## Work to complete
Each line below must be reproduced exactly.

## Exercise material
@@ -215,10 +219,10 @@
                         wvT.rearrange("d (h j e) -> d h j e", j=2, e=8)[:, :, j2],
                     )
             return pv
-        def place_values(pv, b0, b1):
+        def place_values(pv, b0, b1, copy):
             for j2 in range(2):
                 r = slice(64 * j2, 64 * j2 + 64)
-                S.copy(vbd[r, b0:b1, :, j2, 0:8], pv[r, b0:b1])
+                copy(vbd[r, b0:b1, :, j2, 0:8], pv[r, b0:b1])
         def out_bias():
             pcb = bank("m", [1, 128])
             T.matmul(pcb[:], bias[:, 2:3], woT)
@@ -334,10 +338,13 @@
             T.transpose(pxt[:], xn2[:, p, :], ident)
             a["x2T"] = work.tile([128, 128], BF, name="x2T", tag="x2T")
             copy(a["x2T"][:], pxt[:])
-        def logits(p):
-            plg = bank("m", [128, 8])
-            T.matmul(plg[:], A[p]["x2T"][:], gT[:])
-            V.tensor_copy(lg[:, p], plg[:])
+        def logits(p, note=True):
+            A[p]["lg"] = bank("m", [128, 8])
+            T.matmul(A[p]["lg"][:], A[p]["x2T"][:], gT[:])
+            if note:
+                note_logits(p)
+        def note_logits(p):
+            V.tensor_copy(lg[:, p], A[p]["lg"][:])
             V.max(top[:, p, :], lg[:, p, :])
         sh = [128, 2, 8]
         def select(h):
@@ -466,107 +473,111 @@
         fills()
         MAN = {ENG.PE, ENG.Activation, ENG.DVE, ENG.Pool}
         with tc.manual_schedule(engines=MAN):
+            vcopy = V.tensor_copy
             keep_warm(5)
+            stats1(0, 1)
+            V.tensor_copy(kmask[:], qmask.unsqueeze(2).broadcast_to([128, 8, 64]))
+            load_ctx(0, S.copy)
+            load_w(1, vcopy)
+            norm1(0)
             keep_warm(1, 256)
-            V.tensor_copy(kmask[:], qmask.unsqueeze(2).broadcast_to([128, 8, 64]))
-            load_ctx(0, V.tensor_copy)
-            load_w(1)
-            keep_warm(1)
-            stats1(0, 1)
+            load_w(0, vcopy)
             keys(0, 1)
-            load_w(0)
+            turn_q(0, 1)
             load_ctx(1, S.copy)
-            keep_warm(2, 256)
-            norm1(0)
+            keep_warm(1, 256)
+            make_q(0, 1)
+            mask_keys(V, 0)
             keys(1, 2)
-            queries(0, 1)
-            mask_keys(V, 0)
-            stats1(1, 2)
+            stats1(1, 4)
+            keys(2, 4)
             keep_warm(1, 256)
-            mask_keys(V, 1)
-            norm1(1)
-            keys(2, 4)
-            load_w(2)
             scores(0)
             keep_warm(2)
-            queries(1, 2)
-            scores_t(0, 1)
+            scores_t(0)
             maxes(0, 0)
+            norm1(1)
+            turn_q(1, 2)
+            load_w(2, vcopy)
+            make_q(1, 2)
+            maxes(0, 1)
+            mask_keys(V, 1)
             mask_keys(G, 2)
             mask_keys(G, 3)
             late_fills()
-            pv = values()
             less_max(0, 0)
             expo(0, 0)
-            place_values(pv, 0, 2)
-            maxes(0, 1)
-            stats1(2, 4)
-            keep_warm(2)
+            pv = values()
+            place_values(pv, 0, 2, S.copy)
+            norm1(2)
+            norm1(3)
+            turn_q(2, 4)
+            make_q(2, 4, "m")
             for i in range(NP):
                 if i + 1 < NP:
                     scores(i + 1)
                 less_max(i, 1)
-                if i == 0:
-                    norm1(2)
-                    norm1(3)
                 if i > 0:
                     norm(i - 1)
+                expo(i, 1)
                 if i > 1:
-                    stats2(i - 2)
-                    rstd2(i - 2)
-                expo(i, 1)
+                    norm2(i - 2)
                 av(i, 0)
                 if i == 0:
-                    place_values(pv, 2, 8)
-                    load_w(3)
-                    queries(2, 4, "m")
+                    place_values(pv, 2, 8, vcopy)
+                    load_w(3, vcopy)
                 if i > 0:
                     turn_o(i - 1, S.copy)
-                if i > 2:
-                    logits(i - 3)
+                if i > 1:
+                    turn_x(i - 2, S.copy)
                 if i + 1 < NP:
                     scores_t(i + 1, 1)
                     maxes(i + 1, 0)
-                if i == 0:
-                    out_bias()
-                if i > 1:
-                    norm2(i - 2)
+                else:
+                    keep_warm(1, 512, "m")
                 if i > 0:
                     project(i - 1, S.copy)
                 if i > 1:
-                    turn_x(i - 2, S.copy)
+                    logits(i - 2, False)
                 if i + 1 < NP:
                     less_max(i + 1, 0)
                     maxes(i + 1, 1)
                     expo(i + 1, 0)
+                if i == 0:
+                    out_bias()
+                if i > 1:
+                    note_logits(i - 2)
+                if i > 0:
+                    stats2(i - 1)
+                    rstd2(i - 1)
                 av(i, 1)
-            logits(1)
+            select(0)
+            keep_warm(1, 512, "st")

## Solution to this task
@@ -215,10 +219,10 @@
                         wvT.rearrange("d (h j e) -> d h j e", j=2, e=8)[:, :, j2],
                     )
             return pv
-        def place_values(pv, b0, b1):
+        def place_values(pv, b0, b1, copy):
             for j2 in range(2):
                 r = slice(64 * j2, 64 * j2 + 64)
-                S.copy(vbd[r, b0:b1, :, j2, 0:8], pv[r, b0:b1])
+                copy(vbd[r, b0:b1, :, j2, 0:8], pv[r, b0:b1])
         def out_bias():
             pcb = bank("m", [1, 128])
             T.matmul(pcb[:], bias[:, 2:3], woT)
@@ -334,10 +338,13 @@
             T.transpose(pxt[:], xn2[:, p, :], ident)
             a["x2T"] = work.tile([128, 128], BF, name="x2T", tag="x2T")
             copy(a["x2T"][:], pxt[:])
-        def logits(p):
-            plg = bank("m", [128, 8])
-            T.matmul(plg[:], A[p]["x2T"][:], gT[:])
-            V.tensor_copy(lg[:, p], plg[:])
+        def logits(p, note=True):
+            A[p]["lg"] = bank("m", [128, 8])
+            T.matmul(A[p]["lg"][:], A[p]["x2T"][:], gT[:])
+            if note:
+                note_logits(p)
+        def note_logits(p):
+            V.tensor_copy(lg[:, p], A[p]["lg"][:])
             V.max(top[:, p, :], lg[:, p, :])
         sh = [128, 2, 8]
         def select(h):
@@ -466,107 +473,111 @@
         fills()
         MAN = {ENG.PE, ENG.Activation, ENG.DVE, ENG.Pool}
         with tc.manual_schedule(engines=MAN):
+            vcopy = V.tensor_copy
             keep_warm(5)
+            stats1(0, 1)
+            V.tensor_copy(kmask[:], qmask.unsqueeze(2).broadcast_to([128, 8, 64]))
+            load_ctx(0, S.copy)
+            load_w(1, vcopy)
+            norm1(0)
             keep_warm(1, 256)
-            V.tensor_copy(kmask[:], qmask.unsqueeze(2).broadcast_to([128, 8, 64]))
-            load_ctx(0, V.tensor_copy)
-            load_w(1)
-            keep_warm(1)
-            stats1(0, 1)
+            load_w(0, vcopy)
             keys(0, 1)
-            load_w(0)
+            turn_q(0, 1)
             load_ctx(1, S.copy)
-            keep_warm(2, 256)
-            norm1(0)
+            keep_warm(1, 256)
+            make_q(0, 1)
+            mask_keys(V, 0)
             keys(1, 2)
-            queries(0, 1)
-            mask_keys(V, 0)
-            stats1(1, 2)
+            stats1(1, 4)
+            keys(2, 4)
             keep_warm(1, 256)
-            mask_keys(V, 1)
-            norm1(1)
-            keys(2, 4)
-            load_w(2)
             scores(0)
             keep_warm(2)
-            queries(1, 2)
-            scores_t(0, 1)
+            scores_t(0)
             maxes(0, 0)
+            norm1(1)
+            turn_q(1, 2)
+            load_w(2, vcopy)
+            make_q(1, 2)
+            maxes(0, 1)
+            mask_keys(V, 1)
             mask_keys(G, 2)
             mask_keys(G, 3)
             late_fills()
-            pv = values()
             less_max(0, 0)
             expo(0, 0)
-            place_values(pv, 0, 2)
-            maxes(0, 1)
-            stats1(2, 4)
-            keep_warm(2)
+            pv = values()
+            place_values(pv, 0, 2, S.copy)
+            norm1(2)
+            norm1(3)
+            turn_q(2, 4)
+            make_q(2, 4, "m")
             for i in range(NP):
                 if i + 1 < NP:
                     scores(i + 1)
                 less_max(i, 1)
-                if i == 0:
-                    norm1(2)
-                    norm1(3)
                 if i > 0:
                     norm(i - 1)
+                expo(i, 1)
                 if i > 1:
-                    stats2(i - 2)
-                    rstd2(i - 2)
-                expo(i, 1)
+                    norm2(i - 2)
                 av(i, 0)
                 if i == 0:
-                    place_values(pv, 2, 8)
-                    load_w(3)
-                    queries(2, 4, "m")
+                    place_values(pv, 2, 8, vcopy)
+                    load_w(3, vcopy)
                 if i > 0:
                     turn_o(i - 1, S.copy)
-                if i > 2:
-                    logits(i - 3)
+                if i > 1:
+                    turn_x(i - 2, S.copy)
                 if i + 1 < NP:
                     scores_t(i + 1, 1)
                     maxes(i + 1, 0)
-                if i == 0:
-                    out_bias()
-                if i > 1:
-                    norm2(i - 2)
+                else:
+                    keep_warm(1, 512, "m")
                 if i > 0:
                     project(i - 1, S.copy)
                 if i > 1:
-                    turn_x(i - 2, S.copy)
+                    logits(i - 2, False)
                 if i + 1 < NP:
                     less_max(i + 1, 0)
                     maxes(i + 1, 1)
                     expo(i + 1, 0)
+                if i == 0:
+                    out_bias()
+                if i > 1:
+                    note_logits(i - 2)
+                if i > 0:
+                    stats2(i - 1)
+                    rstd2(i - 1)
                 av(i, 1)
-            logits(1)
+            select(0)
+            keep_warm(1, 512, "st")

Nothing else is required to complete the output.